Provided entries: Begin
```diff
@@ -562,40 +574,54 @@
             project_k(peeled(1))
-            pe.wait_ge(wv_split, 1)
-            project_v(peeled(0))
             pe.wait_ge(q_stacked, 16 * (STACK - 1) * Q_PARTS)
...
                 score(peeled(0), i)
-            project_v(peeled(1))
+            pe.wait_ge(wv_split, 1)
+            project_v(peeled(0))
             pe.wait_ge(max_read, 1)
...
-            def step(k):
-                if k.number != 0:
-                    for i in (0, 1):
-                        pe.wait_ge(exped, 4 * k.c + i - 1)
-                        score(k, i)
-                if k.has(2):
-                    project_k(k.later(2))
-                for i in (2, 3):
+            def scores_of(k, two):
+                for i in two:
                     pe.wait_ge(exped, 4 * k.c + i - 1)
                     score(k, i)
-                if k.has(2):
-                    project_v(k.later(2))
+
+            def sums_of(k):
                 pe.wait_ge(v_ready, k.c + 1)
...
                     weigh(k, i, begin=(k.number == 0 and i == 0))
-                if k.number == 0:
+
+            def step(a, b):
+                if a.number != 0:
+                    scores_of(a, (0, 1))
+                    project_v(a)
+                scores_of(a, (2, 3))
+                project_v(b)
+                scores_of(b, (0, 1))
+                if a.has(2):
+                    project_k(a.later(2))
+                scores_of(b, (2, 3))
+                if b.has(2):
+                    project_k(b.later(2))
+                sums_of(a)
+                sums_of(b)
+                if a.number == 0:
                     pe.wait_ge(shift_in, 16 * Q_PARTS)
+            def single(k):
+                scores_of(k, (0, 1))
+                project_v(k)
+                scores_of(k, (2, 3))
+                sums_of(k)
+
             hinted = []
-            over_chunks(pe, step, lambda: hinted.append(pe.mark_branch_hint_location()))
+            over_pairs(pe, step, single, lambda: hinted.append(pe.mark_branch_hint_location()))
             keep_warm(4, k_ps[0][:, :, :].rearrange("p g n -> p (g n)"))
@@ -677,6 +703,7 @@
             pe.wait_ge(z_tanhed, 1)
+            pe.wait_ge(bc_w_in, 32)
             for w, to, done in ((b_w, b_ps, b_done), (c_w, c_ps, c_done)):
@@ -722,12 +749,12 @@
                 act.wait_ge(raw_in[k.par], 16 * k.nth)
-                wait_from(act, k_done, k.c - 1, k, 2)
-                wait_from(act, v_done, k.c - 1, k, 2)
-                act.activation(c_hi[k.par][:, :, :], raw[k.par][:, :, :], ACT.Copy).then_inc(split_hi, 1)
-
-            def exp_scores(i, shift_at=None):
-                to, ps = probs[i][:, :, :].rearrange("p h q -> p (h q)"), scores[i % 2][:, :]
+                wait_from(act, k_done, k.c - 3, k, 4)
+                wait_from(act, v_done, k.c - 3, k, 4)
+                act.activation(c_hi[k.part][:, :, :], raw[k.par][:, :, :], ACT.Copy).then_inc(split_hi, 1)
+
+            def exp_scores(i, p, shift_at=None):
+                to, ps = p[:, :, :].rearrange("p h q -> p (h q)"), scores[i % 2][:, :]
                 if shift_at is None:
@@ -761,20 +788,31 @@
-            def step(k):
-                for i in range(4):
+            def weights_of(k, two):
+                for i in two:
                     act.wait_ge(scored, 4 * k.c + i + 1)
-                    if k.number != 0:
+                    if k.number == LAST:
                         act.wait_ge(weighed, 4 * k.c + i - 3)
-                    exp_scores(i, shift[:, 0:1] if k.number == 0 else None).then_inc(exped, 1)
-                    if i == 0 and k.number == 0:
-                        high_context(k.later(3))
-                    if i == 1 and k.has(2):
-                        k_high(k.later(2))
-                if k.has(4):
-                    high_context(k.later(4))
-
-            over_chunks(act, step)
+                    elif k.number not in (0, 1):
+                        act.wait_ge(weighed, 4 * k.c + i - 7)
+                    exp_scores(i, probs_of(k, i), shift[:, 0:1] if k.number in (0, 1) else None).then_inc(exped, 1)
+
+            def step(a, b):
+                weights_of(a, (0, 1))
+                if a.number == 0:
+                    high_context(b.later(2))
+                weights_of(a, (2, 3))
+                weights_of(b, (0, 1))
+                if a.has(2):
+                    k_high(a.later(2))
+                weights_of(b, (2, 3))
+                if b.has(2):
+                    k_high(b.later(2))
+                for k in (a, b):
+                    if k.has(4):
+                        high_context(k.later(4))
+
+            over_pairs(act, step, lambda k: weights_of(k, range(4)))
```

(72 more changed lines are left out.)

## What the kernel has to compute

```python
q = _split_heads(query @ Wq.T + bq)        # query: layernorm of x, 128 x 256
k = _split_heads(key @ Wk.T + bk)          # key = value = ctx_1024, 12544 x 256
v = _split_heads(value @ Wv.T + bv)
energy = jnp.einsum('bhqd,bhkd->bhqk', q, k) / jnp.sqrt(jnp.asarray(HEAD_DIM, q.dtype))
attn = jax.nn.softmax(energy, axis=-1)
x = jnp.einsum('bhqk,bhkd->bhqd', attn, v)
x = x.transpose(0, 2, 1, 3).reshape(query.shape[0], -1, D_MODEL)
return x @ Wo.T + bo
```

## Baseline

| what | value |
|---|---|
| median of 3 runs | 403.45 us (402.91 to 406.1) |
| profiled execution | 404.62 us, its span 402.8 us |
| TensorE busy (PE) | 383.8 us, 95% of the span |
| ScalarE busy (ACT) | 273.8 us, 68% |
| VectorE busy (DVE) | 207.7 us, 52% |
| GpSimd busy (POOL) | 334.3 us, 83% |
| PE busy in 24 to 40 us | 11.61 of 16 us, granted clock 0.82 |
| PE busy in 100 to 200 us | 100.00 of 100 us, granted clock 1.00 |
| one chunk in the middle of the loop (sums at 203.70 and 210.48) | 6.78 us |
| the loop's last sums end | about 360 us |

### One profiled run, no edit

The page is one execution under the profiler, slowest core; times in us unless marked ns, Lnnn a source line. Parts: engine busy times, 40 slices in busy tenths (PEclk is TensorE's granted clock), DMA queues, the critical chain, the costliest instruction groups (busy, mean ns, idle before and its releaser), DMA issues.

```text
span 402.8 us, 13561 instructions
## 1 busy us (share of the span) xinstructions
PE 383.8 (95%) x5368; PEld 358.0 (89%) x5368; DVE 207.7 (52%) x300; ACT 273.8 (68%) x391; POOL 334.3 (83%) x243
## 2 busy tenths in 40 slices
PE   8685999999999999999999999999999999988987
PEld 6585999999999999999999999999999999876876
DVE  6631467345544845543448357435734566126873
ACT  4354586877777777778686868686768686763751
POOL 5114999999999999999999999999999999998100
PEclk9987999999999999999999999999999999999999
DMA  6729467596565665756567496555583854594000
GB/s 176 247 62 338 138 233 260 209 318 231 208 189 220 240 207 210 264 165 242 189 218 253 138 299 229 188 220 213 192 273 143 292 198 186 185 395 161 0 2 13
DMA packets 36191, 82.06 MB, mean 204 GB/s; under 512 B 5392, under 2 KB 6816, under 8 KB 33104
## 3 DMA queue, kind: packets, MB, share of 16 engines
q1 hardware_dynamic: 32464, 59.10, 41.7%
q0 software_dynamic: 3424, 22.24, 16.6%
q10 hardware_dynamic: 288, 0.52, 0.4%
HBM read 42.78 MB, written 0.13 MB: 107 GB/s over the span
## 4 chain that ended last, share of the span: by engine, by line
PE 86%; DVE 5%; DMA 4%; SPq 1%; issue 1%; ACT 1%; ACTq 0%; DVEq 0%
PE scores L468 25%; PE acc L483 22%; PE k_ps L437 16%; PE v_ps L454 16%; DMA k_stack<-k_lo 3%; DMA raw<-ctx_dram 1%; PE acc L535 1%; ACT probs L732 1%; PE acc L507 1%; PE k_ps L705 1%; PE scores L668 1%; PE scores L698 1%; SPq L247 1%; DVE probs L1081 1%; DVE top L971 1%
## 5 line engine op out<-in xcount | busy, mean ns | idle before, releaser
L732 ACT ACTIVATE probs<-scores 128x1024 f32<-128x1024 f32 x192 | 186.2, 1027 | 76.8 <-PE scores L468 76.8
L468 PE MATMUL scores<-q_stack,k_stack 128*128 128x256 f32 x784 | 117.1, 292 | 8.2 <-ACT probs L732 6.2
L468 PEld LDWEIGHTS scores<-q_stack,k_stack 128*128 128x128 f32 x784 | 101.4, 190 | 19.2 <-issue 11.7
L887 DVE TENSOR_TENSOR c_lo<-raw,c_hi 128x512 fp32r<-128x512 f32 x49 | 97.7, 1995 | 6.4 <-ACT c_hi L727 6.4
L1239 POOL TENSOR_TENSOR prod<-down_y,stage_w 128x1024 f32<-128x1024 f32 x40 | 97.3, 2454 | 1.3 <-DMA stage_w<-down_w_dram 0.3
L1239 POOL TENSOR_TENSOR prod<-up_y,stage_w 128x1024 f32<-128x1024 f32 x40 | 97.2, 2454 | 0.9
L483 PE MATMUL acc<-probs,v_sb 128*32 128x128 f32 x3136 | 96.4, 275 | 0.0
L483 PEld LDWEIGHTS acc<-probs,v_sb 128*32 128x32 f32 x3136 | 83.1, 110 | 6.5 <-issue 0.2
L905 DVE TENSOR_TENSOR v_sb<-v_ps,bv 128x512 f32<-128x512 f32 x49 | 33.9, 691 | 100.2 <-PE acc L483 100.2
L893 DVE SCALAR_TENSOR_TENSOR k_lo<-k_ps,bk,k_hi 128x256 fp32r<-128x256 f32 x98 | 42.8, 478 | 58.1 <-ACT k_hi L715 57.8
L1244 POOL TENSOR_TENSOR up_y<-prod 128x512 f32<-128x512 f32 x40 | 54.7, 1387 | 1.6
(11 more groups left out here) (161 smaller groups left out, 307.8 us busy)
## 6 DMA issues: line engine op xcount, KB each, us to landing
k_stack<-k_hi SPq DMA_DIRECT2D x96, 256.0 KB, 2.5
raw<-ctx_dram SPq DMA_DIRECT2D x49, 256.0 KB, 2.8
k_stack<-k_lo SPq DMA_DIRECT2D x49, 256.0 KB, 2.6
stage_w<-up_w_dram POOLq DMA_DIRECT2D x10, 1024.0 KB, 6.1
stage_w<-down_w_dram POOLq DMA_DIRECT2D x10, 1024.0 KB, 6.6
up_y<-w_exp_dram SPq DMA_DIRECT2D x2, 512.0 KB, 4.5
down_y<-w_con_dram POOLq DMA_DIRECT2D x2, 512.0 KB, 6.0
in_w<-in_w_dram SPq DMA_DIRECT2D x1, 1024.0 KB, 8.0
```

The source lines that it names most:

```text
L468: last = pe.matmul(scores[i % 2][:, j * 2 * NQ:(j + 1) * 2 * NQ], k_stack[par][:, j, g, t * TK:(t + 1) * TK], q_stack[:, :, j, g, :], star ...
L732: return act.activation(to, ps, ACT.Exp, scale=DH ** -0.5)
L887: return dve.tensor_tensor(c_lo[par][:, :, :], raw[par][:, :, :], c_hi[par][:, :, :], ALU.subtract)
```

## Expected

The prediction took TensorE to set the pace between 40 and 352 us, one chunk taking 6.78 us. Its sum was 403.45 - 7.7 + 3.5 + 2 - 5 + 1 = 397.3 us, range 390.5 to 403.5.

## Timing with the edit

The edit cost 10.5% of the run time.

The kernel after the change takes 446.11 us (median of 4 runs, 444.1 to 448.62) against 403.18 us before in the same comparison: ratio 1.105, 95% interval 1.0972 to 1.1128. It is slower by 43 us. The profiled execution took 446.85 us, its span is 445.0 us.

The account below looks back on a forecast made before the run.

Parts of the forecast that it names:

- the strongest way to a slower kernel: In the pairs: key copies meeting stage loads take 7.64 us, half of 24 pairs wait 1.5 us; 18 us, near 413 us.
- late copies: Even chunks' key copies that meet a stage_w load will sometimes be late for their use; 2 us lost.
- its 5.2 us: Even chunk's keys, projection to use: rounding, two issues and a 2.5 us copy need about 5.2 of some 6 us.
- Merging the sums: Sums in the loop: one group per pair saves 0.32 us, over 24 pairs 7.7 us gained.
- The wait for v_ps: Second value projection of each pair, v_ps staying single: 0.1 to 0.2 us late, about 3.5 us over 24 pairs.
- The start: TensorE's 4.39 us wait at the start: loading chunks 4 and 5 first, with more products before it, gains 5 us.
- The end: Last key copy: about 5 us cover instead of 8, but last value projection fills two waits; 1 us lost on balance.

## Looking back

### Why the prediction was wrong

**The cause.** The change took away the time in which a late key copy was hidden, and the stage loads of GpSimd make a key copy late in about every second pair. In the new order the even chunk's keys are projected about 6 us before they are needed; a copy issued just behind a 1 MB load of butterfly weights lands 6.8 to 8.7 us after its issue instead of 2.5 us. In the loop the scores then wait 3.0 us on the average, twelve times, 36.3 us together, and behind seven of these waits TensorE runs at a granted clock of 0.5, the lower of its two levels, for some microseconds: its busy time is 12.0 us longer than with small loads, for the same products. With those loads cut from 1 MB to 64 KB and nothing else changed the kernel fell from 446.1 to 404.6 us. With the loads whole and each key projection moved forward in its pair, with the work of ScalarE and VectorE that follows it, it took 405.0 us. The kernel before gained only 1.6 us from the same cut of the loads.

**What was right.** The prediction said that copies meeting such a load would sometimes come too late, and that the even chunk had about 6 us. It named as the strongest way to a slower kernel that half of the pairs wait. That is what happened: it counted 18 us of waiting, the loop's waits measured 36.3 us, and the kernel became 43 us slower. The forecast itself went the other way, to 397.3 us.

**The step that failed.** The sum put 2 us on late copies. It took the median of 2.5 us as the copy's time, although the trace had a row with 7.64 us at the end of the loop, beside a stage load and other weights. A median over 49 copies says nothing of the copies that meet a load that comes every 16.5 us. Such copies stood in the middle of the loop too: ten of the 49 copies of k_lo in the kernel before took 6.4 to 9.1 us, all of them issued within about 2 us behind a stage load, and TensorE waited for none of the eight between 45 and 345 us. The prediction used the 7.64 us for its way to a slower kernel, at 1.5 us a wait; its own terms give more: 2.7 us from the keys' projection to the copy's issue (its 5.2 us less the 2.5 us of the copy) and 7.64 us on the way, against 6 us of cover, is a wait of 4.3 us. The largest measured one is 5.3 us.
Provided entries: End
**Work item:**
Would you count the lines in the data that contain "releaser" and answer with only the number?

**Written response:**
2